Of course, in America this situation is amplified by the fact that there are more middle men with interests in the eat shit/get sick/ die market. Large insurance companies also want to ensure that private medicine stays private. Providers want to make money by providing lots and lots of care etc etc. In short, no interest in served in America by your being healthy. Therefore, let us have McDonalds provide school lunches to get the ball rolling. Go forth and get nice and sick.
The public interest in the UK would be served far better if people were actually healthy, so we see a relatively small quango style operation shyly asking us to maybe, sometime manage five portions of fruit and vegetables a day. However, the large number of medical staff would prefer to see money endlessly pumped into the NHS, so even the five a day message is pretty quiet. I had quite an argument with a senior pathologist several years ago. He wanted more money for doctors. My response was that what we really needed was better health.
So, from a British perspective, we are copying a corrupt and mad system for the benefit of some food companies and a few thousand doctors, at the expense of public health. Nobody gives a shit about this. Nobody cares about nutritional research, nobody cares about the numbers of people becoming ill. All they care about is more money to pay more staff ad infinitum.
So, stemming from this, we have this idea that science is good, nature is bad. If a man in a white coat said it was so, therefore it must be so. I have news for you, that man in a white suit was paid by a drug company to say so, just like the people telling you what to eat are paid by the food industry. An eminent professor of nutrition from an American university was once asked what we should really be eating. She readily admitted that she did not have a clue.
The WHO recommends 9-15 portions of fruit and vegetables every day, not five. Statistics suggest that the benefits tail off after 7, but you can see from this that reading the newspaper does not cut it when it comes to staying healthy. You really have to put the work in yourself. Trusting in your government’s idea of what is good is not likely to provide you with a winning formula.
In terms of the harshness of the American healthcare system, Americans are fucked over in numerous ways, especially if shock, horror anything bad happens to them. These people who scream about personal responsibility and not paying for other people’s healthcare clearly have no social conscience, and they will defend this to the death if you bother to engage them in conversation. God forbid they should have a child with an expensive health issue. God forbid they should realise that other people deserve to live, even if they disagree with them. I am sure it makes perfect sense for a militarist country, but in terms of common decency it represents a very peculiar degree of poverty of spirit.

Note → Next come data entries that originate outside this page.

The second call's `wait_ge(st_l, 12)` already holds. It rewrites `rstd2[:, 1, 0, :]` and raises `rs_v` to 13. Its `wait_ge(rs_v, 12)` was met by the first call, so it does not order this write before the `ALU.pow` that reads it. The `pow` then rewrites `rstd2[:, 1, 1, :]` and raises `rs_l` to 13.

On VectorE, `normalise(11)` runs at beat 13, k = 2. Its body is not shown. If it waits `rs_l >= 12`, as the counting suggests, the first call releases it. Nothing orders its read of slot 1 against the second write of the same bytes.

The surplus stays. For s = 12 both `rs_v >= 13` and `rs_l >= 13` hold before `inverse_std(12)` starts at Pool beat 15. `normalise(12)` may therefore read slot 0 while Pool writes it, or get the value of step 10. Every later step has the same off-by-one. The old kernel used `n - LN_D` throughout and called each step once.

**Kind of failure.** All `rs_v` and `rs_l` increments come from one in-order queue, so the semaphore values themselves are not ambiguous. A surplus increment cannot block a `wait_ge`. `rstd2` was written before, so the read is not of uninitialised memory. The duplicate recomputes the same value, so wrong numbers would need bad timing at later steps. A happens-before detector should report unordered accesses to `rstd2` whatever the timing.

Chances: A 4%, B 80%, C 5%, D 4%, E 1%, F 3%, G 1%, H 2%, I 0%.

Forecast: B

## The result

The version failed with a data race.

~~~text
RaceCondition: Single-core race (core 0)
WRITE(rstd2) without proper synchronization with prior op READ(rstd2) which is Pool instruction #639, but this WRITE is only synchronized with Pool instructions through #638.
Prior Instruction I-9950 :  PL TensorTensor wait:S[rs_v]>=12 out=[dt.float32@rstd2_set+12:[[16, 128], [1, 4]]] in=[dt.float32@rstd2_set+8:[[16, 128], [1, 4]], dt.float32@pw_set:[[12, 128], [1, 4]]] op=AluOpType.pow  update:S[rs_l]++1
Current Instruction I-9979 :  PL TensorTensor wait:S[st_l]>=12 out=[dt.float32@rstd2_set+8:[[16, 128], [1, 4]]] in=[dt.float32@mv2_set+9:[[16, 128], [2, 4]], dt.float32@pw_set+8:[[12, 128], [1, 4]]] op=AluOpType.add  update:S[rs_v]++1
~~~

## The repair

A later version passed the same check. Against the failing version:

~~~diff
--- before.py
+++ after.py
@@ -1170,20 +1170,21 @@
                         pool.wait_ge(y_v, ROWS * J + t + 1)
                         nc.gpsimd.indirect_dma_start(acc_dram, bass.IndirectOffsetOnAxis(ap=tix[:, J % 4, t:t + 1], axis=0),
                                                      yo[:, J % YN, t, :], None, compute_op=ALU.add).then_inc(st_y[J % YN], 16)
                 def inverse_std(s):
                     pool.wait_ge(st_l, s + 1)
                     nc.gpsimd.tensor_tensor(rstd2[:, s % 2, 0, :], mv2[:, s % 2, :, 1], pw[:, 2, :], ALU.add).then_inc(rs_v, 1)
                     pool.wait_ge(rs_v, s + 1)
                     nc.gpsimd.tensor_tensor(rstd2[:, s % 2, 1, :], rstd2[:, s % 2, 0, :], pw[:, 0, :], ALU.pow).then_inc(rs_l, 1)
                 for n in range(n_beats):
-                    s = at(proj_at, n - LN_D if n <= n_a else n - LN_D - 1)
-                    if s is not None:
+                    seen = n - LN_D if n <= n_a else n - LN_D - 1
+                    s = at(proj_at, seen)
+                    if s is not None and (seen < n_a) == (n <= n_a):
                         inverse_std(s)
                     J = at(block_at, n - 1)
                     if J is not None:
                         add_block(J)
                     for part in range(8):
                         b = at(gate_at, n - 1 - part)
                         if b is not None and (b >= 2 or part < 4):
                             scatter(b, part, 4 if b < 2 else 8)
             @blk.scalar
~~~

In the UK, meanwhile, we are looking at greed and stupidity. Nobody genuinely cares about your health when they are handing out this incorrect advice that they have accepted from the USA. As a peachy example of this, John Yudkin’s Pure, white and deadly, a book which identified sugar as being a source of heart disease, was ignored in favour of Ancell Key’s study showing that saturated fat was the culprit. The noisy Yank must be correct, we were told, because we were processing about half of the world’s sugar at the time to flatten the prices and benefit our colonies.
So, now that you know this, please accept two things:
You are not important to capitalism. You are a unit, and you are entirely expendable as long as someone else is in work and someone else is taking the money.
You are being lied to. Every day, to maintain a system that will fail you throughout your life.